Stap 7: Openbaar vervoer rijden van kwaliteit
Een standaard: Nl 13816
De norm EN 13816-2003 vervoer. Logistieke en is de basis in de EU voor het definiëren en meten van het vermogen van de kwaliteit van vervoersondernemingen in openbaar personenvervoer verkeersdiensten. De kwaliteit van de dienstverlening wordt geëvalueerd in verschillende domeinen, en de standaard omvat de volgende ones (informatieve, niet verplicht):
- Service aangeboden
- Toegankelijkheid
- Informatie
- Regelmaat en stiptheid
- Klantenservice
- Comfort
- Veiligheid
- Milieu-Impact
Binnen niveau 6, punt 6.3 Comfort van de passagiers de standaard omvat:
- 6.3.1 rijden
- 6.3.2 start/stop
- 6.3.3 externe factoren
Het openbaar vervoerbedrijf van mijn stad is EN13816 gecertificeerd. Interessant is dat het beleid (Zie hier) vermeldt niet alles met betrekking tot de drijvende stijl of het gedrag, de gladheid/roekeloosheid rijden als een onderdeel van de waargenomen kwaliteit.

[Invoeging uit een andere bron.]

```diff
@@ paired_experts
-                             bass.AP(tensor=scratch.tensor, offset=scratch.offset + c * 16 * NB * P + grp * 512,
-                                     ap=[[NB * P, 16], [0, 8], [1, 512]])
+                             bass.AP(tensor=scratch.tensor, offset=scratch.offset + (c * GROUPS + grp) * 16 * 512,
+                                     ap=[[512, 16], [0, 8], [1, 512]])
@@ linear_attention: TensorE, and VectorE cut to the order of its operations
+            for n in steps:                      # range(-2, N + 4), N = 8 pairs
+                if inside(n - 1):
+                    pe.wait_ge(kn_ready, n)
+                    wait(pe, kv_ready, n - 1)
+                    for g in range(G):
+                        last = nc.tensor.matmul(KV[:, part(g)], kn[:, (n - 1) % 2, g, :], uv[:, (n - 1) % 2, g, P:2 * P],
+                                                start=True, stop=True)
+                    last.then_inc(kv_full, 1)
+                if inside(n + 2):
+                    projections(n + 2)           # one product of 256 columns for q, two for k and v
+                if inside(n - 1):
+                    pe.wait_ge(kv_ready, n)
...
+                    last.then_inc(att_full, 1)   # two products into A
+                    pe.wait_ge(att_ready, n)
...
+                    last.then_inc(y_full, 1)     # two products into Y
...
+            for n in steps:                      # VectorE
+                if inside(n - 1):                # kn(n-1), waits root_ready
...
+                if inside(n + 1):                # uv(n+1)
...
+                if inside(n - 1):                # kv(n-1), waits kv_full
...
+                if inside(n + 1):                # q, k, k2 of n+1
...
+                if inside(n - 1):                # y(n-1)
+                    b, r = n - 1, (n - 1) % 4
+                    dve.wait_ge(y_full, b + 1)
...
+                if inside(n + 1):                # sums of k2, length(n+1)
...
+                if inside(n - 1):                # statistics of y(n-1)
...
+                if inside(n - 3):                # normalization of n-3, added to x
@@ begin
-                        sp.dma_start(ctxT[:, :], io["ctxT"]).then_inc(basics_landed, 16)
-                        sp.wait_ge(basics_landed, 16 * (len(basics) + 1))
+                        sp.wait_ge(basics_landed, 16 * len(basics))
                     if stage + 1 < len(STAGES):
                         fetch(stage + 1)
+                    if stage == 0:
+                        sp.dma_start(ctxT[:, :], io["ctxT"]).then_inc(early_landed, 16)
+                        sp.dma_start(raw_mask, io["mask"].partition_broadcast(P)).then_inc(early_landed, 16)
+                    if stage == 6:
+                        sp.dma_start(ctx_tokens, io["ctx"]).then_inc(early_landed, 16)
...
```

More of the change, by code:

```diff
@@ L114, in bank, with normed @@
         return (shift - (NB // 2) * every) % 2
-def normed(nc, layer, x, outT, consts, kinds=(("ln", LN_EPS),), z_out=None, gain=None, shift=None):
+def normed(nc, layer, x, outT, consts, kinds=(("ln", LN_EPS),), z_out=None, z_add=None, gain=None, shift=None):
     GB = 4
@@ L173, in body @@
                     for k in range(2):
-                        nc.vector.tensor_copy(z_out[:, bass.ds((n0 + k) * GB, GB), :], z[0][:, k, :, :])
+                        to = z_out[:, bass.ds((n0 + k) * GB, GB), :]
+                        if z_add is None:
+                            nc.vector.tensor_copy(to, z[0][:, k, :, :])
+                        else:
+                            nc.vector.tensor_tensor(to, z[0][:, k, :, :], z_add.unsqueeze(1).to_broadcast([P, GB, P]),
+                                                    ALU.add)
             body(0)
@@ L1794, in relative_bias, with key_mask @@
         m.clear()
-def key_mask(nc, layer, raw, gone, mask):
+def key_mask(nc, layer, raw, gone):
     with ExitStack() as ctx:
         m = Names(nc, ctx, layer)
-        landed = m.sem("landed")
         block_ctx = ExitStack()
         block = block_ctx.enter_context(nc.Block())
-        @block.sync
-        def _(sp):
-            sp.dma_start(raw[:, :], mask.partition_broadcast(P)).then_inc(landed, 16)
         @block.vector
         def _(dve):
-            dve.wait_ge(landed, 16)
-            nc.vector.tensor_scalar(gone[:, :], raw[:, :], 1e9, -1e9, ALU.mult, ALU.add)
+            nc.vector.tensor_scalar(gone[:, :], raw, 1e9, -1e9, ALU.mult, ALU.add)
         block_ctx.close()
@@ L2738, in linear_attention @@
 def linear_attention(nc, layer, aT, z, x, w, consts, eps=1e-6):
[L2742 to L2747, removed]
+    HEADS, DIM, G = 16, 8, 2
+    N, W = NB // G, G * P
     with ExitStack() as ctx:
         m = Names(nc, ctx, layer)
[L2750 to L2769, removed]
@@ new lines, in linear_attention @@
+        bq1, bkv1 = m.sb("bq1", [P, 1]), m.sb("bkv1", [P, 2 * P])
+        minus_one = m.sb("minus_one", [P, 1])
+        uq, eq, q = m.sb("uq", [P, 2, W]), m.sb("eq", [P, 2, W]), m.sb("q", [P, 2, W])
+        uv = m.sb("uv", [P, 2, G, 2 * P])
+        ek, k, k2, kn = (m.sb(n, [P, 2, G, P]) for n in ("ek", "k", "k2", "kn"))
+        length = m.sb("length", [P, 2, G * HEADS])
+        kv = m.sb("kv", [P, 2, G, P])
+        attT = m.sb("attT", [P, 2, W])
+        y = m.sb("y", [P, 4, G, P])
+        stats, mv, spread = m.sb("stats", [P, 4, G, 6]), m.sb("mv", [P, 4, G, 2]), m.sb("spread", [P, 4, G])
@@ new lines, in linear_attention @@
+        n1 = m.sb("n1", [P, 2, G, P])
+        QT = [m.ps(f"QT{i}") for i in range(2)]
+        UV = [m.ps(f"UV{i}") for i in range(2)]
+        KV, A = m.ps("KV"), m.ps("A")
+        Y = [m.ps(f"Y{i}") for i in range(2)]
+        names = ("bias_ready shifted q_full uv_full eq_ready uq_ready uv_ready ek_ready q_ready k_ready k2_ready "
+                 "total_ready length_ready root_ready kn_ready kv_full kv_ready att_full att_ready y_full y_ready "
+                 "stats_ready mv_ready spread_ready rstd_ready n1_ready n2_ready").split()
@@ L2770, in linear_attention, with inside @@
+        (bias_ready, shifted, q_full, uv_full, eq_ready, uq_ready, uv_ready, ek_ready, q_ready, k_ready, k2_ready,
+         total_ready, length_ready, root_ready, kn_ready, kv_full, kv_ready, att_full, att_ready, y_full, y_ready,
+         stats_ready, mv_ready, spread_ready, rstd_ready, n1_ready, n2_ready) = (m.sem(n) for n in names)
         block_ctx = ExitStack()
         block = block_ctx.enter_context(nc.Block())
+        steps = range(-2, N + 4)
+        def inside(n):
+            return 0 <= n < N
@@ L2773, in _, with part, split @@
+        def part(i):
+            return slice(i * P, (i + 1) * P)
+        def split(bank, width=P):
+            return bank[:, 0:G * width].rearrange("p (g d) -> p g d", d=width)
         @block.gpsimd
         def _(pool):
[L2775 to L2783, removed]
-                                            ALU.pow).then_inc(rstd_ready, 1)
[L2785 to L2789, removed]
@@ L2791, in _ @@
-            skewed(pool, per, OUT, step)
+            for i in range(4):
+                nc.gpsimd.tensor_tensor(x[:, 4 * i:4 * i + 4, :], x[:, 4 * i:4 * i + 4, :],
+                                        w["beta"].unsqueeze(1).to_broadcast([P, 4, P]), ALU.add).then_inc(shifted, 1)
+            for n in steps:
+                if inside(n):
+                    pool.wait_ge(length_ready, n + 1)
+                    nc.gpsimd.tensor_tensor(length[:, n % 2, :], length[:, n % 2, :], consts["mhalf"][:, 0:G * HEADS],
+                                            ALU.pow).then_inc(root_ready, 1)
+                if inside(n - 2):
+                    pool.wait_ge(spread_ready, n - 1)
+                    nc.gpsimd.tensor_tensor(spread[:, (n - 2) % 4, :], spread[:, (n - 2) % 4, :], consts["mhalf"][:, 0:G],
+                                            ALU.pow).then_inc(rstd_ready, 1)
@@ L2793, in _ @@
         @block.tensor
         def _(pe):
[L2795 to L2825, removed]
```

Of, zoals in andere gevallen van verkeer kwaliteit beheer: "stuurprogramma bewerking van de bus in een veilige en bekwame wijze" of "werking van de bus op een manier zodat er een soepele rit".
Als een zijde opmerking: Ik denk dat mijn stad busmaatschappij het redelijk goed doet-toch geloof ik ook dat het besturen van de kwaliteit signifficantly verbeterd kan worden, en dat dit wordt steeds meer een must met een snel vergrijzende klantenbestand. (Zie Dit voor sommige informatie over Volksgeschiedenis ongevallen op bussen).
Aanbevolen versnellingen
Er lijkt niet te zijn van een algemene overeenkomst inzake de passende acceleraties op openbare grond transportsystemen. Echter wat ik heb kunnen verzamelen kan als volgt worden samengevat:
- Gestage niet-dringende longitudinale versnellingen in het bereik 0,10 g tot 0,15 g zijn aanvaardbaar in de meeste gevallen.
Als de passagiers zitten goed, de maximaal toelaatbare voor-en-achterste versnelling niveaus kunnen hoger, tot 0,20 g, zoals in een commerciële jet opstijgen met gebruikelijke gemiddelde versnelling in het bereik van 0,25 g voor een snelheid opstijgen van ca. 250 km/h (pieken kunnen bereiken 0,5 g). Als referentie: een VW Golf GTI 100 km/h in 7 seconden, of een gemiddelde versnelling van 0,4 g bereikbaar.
Voor voor-en-achterste vertragingen in normale omstandigheden, aanvaard waarden lijken te zijn in een vergelijkbaar aantal 0.10-0,15 g, met noodrem niveaus van maximaal 0,3 g. Nogmaals, de standaard auto kan remmen op 0,6 g. (100 km/h vereisen een werkelijke remweg van ca. 90 m - toe te voegen, gelieve, 60 m voor waarneming en reactie).
- De vorige cijfers zijn in overeenstemming met de gebruikelijke normen gebruikt in het ontwerp van wegen: versnelling niveaus van 0.10-0,15 g in de lengterichting worden beschouwd als beheersbaar, en vertragingen van 0,15 g zo comfortabel, als voelde door staande passagiers van de bus.
Verontrustende versnelling waarden zijn gerelateerd aan jerk (versnelling tariefwijziging). Staande passagiers ondervinden in hun evenwicht wanneer de eikel hoger dan 0.06 g is/s. waarden van longitudinale ruk groter dan 0,30 g/s zelden aanvaardbaar voor het meest openbaar vervoer zou zijn.
Voor transversale acceleraties, worden waarden zo laag als 0,05 g genoemd als drempel die verliezende evenwicht in niet-ondersteunde passagiers veroorzaken.